First, load the data and create the sf object.
# Using sf
mydata <- structure(
list(pond = c("A10", "AA006", "Blacksmith", "Borrow.Pit.1",
"Borrow.Pit.2", "Borrow.Pit.3", "Boulder"),
lat = c(41.95928, 41.96431, 41.95508, 41.95601, 41.95571, 41.95546,
41.918223),
long = c(-72.14605, -72.121, -72.123803, -72.15419, -72.15413,
-72.15375, -72.14978),
area = c(1500L, 250L, 361L, 0L, 0L, 0L, 1392L),
canopy = c(66L, 0L, 77L, 0L, 0L, 0L, 98L),
avg.depth = c(60.61538462, 57.77777778, 71.3125, 41.44444444,
37.7, 29.22222222, 43.53333333)),
class = "data.frame", row.names = c(NA, -7L))
library(sf)
data_sf <- st_as_sf(mydata, coords = c("long", "lat"),
# Change to your CRS
crs = "+proj=longlat +ellps=WGS84 +datum=WGS84 +no_defs")
st_is_longlat(data_sf)
sf::st_distance calculates the distance matrix in meters using Great Circle distance when using lat/lon data.
dist.mat <- st_distance(data_sf) # Great Circle distance since in lat/lon
# Number within 1.5km: Subtract 1 to exclude the point itself
num.1500 <- apply(dist.mat, 1, function(x) {
sum(x < 1500) - 1
})
# Calculate nearest distance
nn.dist <- apply(dist.mat, 1, function(x) {
return(sort(x, partial = 2)[2])
})
# Get index for nearest distance
nn.index <- apply(dist.mat, 1, function(x) { order(x, decreasing=F)[2] })
n.data <- mydata
colnames(n.data)[1] <- "neighbor"
colnames(n.data)[2:ncol(n.data)] <-
paste0("n.", colnames(n.data)[2:ncol(n.data)])
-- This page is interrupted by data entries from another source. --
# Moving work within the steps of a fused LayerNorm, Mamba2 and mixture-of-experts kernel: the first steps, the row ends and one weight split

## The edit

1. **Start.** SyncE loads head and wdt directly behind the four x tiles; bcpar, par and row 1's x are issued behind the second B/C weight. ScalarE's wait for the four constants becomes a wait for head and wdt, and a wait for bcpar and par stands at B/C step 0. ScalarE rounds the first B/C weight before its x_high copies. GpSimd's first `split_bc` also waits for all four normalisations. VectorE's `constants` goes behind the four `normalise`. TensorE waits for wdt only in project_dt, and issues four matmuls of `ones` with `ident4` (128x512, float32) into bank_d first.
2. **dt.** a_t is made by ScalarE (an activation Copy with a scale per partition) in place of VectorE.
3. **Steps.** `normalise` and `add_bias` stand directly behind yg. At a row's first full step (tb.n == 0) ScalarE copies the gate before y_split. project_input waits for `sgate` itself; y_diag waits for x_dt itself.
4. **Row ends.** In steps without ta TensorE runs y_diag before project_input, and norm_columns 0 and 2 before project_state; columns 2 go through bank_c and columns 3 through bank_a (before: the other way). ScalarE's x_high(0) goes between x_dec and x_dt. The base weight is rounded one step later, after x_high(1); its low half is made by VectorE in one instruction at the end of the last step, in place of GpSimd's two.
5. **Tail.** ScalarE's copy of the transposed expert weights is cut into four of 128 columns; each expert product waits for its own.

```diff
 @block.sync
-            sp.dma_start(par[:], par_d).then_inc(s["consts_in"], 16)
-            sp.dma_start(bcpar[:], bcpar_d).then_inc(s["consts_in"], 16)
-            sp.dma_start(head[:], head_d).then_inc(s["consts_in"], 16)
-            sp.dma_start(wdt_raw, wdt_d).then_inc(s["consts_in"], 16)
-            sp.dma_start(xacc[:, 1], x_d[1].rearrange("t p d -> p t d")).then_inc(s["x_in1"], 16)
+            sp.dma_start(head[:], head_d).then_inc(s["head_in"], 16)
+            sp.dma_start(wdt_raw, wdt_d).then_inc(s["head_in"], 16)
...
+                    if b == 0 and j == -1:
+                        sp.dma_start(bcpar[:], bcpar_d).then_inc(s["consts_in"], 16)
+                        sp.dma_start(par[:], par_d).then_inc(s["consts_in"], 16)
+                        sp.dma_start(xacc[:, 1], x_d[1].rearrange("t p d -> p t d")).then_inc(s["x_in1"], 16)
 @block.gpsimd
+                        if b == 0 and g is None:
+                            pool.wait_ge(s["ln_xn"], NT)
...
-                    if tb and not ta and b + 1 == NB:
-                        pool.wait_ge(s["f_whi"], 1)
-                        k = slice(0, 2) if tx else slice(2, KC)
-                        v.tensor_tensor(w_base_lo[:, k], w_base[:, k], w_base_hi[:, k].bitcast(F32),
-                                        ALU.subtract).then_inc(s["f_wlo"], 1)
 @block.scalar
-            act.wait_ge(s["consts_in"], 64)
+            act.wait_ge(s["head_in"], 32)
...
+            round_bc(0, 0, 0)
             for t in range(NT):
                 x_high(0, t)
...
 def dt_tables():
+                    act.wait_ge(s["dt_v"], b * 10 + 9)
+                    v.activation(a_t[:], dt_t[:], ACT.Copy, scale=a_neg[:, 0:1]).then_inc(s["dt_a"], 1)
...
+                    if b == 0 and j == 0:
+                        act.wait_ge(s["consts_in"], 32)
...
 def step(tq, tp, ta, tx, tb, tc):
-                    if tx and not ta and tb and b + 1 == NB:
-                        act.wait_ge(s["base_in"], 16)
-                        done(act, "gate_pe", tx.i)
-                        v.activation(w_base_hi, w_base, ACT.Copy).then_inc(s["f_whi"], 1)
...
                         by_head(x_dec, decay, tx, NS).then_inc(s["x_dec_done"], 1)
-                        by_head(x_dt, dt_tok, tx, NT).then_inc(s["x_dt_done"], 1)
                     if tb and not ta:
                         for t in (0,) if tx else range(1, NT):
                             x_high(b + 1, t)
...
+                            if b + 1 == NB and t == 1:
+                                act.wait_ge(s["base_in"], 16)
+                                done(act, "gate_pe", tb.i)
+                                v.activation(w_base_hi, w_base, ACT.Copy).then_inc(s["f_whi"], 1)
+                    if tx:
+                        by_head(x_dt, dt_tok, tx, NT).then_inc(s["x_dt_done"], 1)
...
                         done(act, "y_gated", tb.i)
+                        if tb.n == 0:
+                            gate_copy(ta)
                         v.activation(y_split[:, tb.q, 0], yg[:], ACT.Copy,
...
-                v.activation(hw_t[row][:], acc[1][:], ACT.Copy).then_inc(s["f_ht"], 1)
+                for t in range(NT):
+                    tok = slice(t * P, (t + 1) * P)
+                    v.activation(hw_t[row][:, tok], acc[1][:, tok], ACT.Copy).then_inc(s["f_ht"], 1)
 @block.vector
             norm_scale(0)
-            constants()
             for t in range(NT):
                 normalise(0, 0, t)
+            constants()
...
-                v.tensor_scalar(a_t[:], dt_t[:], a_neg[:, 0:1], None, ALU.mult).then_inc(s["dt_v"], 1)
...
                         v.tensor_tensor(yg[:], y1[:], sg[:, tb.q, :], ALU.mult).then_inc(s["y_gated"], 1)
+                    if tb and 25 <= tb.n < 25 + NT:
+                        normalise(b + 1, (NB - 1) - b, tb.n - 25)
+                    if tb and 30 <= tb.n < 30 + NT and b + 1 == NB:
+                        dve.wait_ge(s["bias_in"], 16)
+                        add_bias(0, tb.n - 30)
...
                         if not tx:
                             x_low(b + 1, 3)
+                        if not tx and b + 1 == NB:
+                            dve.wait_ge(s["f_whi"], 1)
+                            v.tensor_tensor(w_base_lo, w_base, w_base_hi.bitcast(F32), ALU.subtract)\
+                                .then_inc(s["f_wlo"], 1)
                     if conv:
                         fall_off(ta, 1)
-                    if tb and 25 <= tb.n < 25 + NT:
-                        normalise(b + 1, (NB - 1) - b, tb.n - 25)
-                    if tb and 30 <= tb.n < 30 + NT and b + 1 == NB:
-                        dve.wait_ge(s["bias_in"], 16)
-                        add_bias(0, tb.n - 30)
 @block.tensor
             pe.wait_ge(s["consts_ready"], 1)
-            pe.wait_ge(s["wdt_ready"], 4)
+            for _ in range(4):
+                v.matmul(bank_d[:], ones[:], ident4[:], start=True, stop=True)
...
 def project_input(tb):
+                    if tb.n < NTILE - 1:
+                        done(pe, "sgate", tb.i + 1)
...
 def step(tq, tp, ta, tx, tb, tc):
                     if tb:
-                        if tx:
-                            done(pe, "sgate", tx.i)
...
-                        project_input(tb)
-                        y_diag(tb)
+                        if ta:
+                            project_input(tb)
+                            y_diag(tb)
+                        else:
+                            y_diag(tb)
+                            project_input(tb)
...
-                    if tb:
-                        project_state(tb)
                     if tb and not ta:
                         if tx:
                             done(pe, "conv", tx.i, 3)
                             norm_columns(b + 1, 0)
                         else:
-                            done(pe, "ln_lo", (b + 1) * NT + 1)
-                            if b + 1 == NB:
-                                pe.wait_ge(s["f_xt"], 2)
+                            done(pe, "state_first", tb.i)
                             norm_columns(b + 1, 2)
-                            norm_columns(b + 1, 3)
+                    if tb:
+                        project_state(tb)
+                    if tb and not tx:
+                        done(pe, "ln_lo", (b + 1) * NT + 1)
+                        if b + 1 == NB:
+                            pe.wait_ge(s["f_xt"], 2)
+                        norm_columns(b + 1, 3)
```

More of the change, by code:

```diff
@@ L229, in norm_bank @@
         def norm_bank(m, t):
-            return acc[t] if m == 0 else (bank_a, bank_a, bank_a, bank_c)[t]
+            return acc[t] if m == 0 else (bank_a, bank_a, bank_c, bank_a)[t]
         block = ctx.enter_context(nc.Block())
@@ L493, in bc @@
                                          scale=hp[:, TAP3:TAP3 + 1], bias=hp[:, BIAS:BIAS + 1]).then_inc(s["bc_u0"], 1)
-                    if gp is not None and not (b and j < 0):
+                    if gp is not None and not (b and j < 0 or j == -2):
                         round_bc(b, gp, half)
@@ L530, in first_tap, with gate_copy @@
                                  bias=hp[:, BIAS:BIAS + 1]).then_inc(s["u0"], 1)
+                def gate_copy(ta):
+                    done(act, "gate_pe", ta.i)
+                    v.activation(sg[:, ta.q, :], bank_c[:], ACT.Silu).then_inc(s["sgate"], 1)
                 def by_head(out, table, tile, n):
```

mydata2 <- data.frame(mydata,
n.data[nn.index, ],
n.distance = nn.dist,
radius1500 = num.1500)
rownames(mydata2) <- seq(nrow(mydata2))
mydata2
pond lat long area canopy avg.depth neighbor n.lat n.long n.area n.canopy
1 A10 41.95928 -72.14605 1500 66 60.61538 Borrow.Pit.1 41.95601 -72.15419 0 0
2 AA006 41.96431 -72.12100 250 0 57.77778 Blacksmith 41.95508 -72.12380 361 77
3 Blacksmith 41.95508 -72.12380 361 77 71.31250 AA006 41.96431 -72.12100 250 0
4 Borrow.Pit.1 41.95601 -72.15419 0 0 41.44444 Borrow.Pit.2 41.95571 -72.15413 0 0
5 Borrow.Pit.2 41.95571 -72.15413 0 0 37.70000 Borrow.Pit.1 41.95601 -72.15419 0 0
6 Borrow.Pit.3 41.95546 -72.15375 0 0 29.22222 Borrow.Pit.2 41.95571 -72.15413 0 0
7 Boulder 41.91822 -72.14978 1392 98 43.53333 Borrow.Pit.3 41.95546 -72.15375 0 0
n.avg.depth n.distance radius1500
1 41.44444 766.38426 3
2 71.31250 1051.20527 1
3 57.77778 1051.20527 1
4 37.70000 33.69099 3
5 41.44444 33.69099 3
6 37.70000 41.99576 3
7 29.22222 4149.07406 0
For obtaining the closest neighbor after calculating distance, you can use sort() with the partial = 2 argument. Depending on the amount of data, this could be much faster than using order as in the previous solution. The package Rfast is likely even faster but I avoid including additional packages here. See this related post for a discussion and benchmarking of various solutions: https://stackoverflow.com/a/53144760/12265198
In Rfast, there is a function called "dista" and computes the Euclidean or the Manhattan distances only (at the moment). It gives the option to compute the k-smallest distances. Alternatively it can return the indexes of the observations with the smallest distances. The cosinus distance is basically almost the same as the Eucledean distance (exluding a constant, 2 I think).